--- TRY IT ---
In the records below, count every line that contains the word "banks" and report only the total.

[Stored items from a collection]
Segment Open
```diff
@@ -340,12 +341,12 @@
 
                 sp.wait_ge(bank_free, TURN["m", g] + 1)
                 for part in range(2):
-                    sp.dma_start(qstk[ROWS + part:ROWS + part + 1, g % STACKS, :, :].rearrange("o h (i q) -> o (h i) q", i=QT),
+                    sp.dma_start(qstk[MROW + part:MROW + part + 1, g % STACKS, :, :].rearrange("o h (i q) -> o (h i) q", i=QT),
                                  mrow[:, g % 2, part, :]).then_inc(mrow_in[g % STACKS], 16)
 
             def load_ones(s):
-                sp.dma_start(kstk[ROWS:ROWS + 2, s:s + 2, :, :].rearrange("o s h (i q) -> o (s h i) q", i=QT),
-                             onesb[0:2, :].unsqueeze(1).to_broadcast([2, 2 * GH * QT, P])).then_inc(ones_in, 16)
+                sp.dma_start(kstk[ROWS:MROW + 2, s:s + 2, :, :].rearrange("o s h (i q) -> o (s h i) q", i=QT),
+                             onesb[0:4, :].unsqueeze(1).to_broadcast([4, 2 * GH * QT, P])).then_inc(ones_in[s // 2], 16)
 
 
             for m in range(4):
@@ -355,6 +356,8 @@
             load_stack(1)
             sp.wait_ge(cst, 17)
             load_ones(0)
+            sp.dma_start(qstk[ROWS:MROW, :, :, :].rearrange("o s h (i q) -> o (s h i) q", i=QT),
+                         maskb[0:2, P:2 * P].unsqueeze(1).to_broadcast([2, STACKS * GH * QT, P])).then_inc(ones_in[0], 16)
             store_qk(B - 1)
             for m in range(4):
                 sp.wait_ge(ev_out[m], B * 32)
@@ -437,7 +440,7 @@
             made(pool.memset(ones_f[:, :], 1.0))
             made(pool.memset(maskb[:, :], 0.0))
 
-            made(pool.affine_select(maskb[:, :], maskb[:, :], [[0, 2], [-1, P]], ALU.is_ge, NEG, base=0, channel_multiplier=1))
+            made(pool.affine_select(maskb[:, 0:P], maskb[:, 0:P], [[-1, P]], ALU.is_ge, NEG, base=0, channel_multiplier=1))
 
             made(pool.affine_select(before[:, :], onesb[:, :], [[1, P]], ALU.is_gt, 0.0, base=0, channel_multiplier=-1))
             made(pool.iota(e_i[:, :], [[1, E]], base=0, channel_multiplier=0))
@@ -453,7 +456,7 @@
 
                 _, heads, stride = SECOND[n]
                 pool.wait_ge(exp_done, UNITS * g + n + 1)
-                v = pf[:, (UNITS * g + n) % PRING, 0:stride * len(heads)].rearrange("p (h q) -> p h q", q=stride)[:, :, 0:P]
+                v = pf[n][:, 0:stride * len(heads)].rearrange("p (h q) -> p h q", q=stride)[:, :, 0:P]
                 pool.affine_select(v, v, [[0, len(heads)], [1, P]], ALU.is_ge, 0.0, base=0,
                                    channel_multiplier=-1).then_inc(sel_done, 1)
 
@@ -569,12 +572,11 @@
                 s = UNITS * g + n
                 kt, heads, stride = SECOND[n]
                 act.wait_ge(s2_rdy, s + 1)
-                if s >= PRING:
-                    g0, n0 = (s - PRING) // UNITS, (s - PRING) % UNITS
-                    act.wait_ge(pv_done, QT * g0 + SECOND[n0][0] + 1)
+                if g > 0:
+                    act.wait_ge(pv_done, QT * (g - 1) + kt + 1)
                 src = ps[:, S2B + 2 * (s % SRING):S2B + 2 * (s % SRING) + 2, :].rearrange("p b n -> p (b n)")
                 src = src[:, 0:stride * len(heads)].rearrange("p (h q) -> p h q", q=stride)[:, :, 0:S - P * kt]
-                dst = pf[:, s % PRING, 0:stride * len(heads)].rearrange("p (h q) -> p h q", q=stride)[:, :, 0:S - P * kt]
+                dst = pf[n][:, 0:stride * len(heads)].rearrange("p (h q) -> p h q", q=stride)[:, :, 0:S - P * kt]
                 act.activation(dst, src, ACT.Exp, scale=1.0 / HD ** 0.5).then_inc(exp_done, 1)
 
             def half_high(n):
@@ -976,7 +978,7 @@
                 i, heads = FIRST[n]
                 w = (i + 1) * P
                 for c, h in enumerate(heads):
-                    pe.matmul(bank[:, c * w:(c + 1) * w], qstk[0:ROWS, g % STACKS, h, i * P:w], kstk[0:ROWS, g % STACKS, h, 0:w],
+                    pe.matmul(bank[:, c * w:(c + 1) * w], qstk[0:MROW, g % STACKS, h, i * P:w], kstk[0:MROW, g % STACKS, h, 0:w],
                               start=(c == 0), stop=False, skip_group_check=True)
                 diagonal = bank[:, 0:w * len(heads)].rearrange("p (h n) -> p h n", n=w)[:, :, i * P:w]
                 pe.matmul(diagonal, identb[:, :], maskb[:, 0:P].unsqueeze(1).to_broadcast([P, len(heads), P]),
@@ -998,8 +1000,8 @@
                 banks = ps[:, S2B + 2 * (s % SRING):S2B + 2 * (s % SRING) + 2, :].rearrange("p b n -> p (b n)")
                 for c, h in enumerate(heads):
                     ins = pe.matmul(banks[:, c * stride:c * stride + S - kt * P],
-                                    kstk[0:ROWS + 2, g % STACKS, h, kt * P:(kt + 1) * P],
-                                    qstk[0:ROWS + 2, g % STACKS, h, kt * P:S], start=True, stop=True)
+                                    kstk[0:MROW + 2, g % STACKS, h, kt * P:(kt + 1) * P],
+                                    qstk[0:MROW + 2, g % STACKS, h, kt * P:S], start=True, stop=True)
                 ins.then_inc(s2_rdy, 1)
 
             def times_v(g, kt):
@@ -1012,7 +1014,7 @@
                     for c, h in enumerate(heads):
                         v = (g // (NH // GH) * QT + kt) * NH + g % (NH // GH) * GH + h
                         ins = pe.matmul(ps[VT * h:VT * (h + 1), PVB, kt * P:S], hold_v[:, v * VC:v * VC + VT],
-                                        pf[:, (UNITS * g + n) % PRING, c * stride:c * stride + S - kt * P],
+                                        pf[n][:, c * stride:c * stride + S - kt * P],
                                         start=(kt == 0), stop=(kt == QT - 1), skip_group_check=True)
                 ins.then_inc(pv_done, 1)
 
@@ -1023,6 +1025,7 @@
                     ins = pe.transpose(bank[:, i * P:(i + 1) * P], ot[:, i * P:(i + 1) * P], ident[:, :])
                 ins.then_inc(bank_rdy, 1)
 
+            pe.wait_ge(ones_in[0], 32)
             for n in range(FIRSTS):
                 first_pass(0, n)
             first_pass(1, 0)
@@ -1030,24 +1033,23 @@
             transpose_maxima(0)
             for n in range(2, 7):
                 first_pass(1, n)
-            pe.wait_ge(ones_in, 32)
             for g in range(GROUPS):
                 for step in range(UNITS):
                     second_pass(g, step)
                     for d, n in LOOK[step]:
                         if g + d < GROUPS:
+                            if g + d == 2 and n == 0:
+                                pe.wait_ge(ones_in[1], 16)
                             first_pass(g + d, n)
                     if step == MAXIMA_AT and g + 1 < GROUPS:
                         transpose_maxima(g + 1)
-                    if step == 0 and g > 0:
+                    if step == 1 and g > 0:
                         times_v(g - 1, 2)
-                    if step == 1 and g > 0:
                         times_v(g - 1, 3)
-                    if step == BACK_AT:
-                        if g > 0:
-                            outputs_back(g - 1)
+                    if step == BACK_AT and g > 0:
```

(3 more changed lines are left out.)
Segment Closed
Segment Open
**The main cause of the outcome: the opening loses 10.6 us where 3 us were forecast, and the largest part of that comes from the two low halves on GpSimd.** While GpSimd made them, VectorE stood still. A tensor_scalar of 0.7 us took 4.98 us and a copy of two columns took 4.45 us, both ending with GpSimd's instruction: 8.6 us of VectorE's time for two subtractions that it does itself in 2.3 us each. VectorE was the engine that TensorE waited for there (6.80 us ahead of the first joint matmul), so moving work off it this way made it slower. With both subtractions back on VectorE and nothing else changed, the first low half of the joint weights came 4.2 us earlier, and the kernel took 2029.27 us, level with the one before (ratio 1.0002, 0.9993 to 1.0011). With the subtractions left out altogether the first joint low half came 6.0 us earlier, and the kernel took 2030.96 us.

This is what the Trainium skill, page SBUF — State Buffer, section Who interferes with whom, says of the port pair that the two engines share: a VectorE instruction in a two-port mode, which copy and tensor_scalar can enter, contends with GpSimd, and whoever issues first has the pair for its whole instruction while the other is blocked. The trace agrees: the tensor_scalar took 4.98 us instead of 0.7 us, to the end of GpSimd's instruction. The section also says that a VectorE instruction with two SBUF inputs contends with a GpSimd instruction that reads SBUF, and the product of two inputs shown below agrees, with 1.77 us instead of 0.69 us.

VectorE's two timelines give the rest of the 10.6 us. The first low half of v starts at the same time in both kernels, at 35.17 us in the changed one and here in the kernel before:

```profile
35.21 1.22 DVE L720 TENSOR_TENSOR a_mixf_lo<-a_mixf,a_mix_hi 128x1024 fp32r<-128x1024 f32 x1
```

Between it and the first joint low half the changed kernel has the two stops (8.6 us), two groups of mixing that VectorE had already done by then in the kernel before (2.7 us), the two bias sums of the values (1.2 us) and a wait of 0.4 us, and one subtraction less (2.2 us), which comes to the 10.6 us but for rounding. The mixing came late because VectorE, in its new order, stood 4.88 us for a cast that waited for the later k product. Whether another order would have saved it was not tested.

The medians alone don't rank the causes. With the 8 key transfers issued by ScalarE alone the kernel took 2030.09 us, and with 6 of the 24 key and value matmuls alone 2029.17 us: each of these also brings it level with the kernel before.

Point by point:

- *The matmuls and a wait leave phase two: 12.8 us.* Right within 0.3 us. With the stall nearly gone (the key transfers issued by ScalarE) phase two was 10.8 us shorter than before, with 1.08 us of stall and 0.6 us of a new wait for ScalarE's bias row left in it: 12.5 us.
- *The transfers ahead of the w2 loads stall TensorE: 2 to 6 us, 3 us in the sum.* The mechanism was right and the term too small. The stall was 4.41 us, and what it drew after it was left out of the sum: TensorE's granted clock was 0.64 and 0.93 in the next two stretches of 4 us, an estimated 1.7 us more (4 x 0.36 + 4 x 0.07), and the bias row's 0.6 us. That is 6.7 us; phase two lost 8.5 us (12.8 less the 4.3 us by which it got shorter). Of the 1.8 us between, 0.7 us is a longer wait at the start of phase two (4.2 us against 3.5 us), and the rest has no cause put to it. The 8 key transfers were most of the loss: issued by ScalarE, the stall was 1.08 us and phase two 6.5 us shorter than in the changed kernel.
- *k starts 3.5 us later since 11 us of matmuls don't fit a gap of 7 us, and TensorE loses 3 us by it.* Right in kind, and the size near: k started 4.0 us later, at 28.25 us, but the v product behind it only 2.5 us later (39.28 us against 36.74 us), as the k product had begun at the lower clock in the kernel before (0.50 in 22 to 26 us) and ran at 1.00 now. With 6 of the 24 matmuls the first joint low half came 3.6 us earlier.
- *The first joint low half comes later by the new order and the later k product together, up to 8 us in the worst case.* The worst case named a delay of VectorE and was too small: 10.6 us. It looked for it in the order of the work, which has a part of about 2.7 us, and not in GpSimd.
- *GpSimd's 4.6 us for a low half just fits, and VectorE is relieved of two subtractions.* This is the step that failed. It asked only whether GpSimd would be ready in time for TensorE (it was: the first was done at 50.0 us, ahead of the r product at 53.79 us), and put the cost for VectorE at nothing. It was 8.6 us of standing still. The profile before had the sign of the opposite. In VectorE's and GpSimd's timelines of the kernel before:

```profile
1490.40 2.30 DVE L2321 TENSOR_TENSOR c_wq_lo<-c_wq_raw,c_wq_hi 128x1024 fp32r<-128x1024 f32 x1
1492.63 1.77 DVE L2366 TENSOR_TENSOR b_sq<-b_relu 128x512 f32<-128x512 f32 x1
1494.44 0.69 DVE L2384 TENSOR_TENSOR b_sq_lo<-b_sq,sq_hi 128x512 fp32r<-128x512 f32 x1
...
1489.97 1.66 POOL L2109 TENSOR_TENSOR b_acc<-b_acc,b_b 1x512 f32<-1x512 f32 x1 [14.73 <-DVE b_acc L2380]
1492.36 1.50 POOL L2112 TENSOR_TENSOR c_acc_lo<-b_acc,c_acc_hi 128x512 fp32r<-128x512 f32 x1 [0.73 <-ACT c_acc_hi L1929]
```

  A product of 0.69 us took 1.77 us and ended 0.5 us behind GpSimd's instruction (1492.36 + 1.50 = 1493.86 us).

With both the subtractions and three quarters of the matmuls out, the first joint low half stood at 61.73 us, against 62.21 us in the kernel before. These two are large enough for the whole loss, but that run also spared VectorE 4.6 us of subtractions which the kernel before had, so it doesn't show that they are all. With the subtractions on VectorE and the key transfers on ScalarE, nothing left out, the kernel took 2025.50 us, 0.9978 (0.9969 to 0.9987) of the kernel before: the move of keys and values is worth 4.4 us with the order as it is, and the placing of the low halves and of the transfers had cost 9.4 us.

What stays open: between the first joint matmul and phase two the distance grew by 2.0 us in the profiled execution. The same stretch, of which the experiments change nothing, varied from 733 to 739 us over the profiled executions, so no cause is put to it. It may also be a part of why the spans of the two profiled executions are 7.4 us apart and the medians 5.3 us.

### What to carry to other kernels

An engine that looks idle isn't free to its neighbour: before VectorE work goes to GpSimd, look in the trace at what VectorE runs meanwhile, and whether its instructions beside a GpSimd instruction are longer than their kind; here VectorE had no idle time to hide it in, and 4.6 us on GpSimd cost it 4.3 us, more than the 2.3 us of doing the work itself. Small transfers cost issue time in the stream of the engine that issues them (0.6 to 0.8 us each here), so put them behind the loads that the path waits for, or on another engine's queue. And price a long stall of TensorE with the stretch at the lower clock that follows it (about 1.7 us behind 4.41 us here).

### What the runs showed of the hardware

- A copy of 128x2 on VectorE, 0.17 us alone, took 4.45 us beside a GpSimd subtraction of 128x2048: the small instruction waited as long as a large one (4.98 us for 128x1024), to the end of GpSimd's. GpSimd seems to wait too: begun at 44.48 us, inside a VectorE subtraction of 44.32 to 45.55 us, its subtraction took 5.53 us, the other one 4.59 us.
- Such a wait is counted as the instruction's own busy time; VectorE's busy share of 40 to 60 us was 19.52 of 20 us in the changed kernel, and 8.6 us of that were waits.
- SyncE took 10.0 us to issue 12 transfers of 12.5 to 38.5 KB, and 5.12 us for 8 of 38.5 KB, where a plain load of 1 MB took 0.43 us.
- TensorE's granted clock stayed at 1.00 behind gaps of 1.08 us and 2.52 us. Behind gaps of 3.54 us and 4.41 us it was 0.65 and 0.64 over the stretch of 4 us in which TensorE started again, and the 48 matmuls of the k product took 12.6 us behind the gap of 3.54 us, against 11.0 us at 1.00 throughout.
Segment Closed
--- OUTPUT BELOW ---
2